Bird Eating Bird_ Poems - Kristin Naca [3]
reflections inside
the glass lend it
dimension while outside
the surface and shape
are seamless, but
for some stitching
underneath, a zipper
dialed around the
bottle’s base to
serve as feet.
And where
the glass corners
from cone to barrel
a ring carved from
the bottles being
packed too close
and rubbing together
in their crates.
Scars that
keep dry and
soft as silk, even as
the glass beads, and
you start to trace
the droplets back
over the powder,
and still dry after
you’ve swabbed up
the condensation
and your fingers
have gone clumsy
from the bottle’s
brittle sweat.
When the bottle’s
this cold, the swivels
of glass are charged,
icy bulbs that steal
heat from the nubs
of your fingertips,
so you rub them
to your forehead
and feel nothing
but your own heat
swirl back and forth
from your head
to your hand.
Each time you drink—
the bubbles rising up
through the sweet,
brown liquid, stirring
your nose, then lips—
how easily details
of time slip away and
you’re seven-years-old
again drinking Pepsi
at the sari-sari store
next to Uncle Ulpe’s
house in Manila. And
you guzzle it down.
BAPTISM
The taller men with baseball bats, a tree branch garbled with knots,
log iron, and leftover pipe from the fence they put up last summer.
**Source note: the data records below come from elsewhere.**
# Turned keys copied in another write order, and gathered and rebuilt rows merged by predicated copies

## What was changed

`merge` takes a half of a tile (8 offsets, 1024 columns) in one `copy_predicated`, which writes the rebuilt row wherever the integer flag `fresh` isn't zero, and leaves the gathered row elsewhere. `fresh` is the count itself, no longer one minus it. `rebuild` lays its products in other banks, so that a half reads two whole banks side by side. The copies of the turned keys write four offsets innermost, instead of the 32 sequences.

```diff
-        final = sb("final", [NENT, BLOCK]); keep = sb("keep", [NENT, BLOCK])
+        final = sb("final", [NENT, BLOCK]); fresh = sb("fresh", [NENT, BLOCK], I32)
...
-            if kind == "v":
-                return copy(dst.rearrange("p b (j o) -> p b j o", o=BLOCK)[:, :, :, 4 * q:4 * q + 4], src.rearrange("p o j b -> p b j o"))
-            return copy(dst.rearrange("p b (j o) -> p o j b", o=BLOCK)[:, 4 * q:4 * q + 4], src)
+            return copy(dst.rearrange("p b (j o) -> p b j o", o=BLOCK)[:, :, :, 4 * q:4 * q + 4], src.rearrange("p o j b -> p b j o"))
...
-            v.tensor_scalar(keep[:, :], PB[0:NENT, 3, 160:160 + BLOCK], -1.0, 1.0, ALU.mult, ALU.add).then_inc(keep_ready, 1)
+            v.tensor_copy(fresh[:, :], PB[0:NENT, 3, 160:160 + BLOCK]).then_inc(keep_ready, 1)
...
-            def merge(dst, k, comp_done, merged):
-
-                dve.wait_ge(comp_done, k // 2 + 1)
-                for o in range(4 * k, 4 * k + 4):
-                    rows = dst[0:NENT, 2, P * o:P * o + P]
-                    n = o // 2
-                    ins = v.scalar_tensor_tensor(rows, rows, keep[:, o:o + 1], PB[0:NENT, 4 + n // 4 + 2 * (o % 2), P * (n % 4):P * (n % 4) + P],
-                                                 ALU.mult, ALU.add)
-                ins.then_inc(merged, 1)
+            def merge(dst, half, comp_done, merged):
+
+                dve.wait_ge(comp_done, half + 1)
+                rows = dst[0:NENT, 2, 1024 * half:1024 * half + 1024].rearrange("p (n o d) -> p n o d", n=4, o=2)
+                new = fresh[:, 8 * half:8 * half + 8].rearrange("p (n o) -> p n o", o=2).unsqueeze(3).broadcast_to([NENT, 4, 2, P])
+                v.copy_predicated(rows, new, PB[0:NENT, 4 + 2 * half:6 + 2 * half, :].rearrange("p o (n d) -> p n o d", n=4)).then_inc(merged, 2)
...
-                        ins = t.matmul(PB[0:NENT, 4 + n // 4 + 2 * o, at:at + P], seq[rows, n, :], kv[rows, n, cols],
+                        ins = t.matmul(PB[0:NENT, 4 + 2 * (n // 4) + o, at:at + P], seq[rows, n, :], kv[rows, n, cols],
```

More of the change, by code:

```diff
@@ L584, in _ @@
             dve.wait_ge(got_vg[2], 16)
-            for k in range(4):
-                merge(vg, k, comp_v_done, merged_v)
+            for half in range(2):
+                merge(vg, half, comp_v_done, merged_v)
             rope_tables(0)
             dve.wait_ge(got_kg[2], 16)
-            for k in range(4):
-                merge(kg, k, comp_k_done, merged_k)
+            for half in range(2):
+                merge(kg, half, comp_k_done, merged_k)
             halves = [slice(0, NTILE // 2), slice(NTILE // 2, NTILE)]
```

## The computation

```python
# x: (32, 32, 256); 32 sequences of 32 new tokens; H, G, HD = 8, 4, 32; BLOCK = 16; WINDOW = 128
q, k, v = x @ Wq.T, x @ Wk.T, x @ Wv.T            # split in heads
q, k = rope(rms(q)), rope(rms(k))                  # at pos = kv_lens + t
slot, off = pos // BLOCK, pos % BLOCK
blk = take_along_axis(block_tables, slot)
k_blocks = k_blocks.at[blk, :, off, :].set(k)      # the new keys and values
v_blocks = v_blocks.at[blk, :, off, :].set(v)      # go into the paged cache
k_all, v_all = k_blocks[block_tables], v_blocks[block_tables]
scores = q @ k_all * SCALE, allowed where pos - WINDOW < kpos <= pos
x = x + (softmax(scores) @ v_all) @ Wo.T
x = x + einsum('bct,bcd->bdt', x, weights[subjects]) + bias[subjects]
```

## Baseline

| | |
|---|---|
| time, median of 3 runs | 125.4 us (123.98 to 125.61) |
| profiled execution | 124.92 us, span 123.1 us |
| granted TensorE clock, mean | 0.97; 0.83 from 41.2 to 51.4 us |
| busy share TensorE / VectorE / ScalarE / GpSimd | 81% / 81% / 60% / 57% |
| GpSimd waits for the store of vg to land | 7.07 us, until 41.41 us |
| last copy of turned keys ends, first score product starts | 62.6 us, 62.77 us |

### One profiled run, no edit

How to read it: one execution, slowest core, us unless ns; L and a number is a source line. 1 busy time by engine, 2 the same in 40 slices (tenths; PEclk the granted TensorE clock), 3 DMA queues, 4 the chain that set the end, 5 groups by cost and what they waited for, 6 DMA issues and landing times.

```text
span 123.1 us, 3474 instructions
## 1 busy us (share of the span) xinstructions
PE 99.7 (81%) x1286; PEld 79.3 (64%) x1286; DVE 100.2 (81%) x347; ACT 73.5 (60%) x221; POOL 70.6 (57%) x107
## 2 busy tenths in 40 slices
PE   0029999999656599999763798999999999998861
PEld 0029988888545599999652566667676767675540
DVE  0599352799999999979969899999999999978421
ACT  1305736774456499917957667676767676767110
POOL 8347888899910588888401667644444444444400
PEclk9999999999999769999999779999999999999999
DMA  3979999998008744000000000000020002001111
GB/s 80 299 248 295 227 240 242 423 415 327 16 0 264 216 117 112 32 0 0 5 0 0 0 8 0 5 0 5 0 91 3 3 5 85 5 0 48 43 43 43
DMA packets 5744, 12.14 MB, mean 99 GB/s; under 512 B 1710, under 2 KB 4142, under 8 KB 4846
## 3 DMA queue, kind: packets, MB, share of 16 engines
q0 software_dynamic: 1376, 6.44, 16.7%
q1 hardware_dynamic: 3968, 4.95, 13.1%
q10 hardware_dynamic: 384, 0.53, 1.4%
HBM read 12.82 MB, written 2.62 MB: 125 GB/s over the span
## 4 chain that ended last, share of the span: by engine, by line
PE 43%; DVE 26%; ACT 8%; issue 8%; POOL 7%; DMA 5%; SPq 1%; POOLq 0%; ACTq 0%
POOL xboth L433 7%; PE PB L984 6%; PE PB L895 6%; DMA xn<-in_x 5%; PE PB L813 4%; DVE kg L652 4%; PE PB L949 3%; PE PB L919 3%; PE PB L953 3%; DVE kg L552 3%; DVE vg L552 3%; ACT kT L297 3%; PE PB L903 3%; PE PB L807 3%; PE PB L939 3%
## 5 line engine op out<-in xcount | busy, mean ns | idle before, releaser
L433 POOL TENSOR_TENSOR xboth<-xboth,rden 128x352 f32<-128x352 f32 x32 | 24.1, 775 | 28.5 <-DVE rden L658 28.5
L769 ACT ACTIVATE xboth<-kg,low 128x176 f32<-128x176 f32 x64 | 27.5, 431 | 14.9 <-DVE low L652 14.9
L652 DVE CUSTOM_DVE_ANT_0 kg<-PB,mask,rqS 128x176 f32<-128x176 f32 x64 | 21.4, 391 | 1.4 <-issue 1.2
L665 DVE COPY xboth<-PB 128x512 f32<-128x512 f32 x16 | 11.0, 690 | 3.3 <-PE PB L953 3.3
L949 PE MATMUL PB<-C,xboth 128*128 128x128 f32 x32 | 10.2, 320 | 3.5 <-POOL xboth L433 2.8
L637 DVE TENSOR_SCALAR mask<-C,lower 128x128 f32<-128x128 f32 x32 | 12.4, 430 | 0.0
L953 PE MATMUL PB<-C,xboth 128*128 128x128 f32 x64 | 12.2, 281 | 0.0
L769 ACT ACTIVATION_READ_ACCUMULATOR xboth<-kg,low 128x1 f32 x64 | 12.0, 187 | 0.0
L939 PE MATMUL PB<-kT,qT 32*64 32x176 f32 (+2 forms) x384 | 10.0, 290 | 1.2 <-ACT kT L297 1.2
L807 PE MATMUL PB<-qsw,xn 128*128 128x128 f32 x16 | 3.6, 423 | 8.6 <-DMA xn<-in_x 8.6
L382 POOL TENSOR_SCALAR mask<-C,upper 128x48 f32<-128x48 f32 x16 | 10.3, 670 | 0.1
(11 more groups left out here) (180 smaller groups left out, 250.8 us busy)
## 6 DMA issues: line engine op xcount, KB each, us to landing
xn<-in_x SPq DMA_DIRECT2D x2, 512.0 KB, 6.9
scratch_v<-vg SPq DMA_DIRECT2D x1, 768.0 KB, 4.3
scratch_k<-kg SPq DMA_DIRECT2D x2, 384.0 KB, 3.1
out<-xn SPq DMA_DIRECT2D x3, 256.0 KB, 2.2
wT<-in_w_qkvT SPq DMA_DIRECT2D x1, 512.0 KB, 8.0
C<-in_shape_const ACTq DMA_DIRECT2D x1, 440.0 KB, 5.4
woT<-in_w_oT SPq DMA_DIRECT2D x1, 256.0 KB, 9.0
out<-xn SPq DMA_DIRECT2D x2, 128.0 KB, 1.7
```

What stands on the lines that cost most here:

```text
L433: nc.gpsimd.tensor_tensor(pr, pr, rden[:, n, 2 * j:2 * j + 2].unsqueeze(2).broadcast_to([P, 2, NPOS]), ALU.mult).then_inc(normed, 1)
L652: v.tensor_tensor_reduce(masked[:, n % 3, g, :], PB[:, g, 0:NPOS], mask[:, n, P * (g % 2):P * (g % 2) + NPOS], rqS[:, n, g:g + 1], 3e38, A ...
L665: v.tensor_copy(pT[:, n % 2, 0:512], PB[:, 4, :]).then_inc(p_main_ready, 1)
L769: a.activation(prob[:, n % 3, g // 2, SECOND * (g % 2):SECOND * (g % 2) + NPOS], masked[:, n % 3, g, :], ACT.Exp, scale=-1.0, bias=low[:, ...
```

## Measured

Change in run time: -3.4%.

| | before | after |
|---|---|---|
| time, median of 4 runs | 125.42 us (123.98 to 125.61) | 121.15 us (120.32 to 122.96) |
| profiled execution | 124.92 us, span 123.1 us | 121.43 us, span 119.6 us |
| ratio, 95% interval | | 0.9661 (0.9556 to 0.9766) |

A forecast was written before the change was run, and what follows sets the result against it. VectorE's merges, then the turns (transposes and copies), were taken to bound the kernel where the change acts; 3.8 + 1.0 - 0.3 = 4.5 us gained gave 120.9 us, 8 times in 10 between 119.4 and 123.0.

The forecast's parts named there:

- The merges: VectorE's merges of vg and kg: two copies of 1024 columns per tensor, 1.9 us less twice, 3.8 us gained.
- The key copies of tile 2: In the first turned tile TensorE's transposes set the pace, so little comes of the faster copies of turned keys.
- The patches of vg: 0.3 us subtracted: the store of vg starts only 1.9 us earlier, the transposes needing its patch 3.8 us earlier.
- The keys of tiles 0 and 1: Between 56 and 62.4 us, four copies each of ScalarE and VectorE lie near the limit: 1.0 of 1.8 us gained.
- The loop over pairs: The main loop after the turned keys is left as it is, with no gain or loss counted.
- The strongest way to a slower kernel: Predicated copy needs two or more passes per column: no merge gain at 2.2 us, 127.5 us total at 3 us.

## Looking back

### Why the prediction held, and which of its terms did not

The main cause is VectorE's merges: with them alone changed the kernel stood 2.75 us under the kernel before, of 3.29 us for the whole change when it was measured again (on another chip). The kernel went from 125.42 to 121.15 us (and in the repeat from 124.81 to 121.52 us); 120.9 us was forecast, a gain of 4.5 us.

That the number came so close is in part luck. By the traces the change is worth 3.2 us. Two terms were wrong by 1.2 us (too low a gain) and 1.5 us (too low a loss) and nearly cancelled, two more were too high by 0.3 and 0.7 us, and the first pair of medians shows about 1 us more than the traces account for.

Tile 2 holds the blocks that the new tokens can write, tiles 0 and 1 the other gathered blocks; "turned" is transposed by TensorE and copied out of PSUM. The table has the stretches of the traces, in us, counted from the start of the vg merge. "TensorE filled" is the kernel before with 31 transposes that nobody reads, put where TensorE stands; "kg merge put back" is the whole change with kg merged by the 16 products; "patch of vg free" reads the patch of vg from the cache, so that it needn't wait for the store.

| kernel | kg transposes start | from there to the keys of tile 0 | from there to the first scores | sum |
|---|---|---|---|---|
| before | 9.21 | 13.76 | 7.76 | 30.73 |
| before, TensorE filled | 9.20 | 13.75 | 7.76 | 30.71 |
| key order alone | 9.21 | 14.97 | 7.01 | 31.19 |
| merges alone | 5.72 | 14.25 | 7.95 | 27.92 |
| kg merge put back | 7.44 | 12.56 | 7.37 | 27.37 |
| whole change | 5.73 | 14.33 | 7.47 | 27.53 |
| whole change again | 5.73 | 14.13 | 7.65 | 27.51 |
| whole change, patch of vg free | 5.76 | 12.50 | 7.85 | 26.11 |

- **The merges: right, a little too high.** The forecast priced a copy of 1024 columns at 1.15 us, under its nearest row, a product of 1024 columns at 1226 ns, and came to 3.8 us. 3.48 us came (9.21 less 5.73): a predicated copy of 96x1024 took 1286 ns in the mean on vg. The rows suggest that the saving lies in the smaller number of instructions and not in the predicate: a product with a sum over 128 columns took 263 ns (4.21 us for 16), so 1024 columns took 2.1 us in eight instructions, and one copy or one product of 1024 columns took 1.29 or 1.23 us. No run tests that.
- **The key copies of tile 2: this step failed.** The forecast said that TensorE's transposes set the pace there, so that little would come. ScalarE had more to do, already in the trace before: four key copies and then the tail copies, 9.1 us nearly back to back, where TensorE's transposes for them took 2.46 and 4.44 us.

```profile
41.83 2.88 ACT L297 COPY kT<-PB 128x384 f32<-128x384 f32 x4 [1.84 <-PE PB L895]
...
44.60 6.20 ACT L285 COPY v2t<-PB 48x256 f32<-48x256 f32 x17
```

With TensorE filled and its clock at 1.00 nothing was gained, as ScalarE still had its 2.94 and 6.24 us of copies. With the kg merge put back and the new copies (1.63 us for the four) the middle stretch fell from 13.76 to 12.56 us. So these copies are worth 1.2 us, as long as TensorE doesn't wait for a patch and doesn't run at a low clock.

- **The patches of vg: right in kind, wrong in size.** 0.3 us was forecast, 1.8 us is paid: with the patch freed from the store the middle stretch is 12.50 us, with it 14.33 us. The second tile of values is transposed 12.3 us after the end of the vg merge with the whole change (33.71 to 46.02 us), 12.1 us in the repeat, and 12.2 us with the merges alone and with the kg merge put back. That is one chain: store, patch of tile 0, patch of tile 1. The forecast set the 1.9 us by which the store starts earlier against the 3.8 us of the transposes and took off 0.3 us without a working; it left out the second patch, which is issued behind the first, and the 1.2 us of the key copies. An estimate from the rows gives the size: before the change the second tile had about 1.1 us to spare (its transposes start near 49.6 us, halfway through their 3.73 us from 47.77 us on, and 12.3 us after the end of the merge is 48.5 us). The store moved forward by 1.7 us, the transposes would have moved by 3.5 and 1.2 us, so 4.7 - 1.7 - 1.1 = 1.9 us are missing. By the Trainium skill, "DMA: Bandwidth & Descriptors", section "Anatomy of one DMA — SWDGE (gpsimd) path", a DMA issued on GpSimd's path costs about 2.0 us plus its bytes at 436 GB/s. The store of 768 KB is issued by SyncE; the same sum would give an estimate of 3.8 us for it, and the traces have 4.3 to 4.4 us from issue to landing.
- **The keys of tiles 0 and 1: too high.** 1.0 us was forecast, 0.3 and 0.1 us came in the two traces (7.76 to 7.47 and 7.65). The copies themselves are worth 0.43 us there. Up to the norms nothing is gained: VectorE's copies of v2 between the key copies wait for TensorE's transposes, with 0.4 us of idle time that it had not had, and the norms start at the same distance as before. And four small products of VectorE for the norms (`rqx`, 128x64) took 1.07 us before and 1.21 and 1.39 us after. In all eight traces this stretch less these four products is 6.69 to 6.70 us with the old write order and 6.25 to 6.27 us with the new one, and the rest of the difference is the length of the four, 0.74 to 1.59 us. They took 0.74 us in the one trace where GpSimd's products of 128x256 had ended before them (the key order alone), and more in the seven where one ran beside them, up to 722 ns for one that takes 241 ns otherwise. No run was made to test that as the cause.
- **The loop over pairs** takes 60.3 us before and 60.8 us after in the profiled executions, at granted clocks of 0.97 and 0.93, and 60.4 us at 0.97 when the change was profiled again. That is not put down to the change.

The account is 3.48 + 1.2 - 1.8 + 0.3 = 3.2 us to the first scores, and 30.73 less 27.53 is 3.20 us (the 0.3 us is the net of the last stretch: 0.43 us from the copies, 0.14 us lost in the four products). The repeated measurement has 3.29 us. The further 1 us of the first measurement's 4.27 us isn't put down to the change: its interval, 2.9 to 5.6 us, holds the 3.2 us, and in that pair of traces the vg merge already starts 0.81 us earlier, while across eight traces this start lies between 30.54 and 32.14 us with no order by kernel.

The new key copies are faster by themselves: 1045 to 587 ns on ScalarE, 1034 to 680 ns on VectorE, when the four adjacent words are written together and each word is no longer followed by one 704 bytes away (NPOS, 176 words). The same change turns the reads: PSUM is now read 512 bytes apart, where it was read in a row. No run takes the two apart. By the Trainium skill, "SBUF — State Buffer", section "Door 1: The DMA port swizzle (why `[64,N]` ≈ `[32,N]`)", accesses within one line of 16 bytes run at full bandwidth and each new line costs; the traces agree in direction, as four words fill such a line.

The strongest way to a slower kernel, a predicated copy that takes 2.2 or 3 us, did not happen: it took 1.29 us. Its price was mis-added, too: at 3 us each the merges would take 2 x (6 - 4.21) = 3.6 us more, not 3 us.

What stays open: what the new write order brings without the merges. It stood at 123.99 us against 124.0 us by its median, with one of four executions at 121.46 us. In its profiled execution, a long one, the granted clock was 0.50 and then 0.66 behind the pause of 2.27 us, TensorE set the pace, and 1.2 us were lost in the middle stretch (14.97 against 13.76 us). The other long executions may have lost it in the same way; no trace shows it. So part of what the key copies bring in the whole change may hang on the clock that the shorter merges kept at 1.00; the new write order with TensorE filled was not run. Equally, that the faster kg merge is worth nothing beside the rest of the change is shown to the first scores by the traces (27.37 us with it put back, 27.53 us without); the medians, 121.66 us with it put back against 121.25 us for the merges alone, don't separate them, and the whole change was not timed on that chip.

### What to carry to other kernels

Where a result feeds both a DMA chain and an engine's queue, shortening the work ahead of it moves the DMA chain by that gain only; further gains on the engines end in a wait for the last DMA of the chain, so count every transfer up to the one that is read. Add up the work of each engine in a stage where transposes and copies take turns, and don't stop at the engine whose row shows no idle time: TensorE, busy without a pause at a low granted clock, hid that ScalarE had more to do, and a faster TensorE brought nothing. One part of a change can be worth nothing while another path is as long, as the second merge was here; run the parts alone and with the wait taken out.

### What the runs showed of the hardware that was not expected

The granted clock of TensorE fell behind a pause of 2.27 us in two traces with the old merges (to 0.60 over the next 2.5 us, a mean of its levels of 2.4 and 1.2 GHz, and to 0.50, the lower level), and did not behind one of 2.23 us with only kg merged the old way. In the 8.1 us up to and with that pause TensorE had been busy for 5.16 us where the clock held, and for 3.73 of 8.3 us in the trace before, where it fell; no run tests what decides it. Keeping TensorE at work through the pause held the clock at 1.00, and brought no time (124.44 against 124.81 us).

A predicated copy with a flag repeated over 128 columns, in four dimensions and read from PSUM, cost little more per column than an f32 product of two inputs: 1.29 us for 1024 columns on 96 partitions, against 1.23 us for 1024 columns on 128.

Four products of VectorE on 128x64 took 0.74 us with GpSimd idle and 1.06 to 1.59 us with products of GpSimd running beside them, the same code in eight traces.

The shorter men gripping buck knives for slashing at the pig’s neck.
And ripened on a dry slop of peanuts, cornflakes, and newspaper
shavings, moiled between the washer and dryer and shelves of dust-caked
soda bottles, the pig that grew tall enough to sniff and lick the doorknob.
So, from the other side, I watched it turn and, hearing it flicker at night,
dreamt of succoring the pig’s escape. Then, they unleashed it. It
drumming its blunt, fleshy hammers through the downstairs hallway,
its high-pitched cough the air it dragged over vocal chord lathing.
Then, they prodded it across the yard and cornered it under the porch.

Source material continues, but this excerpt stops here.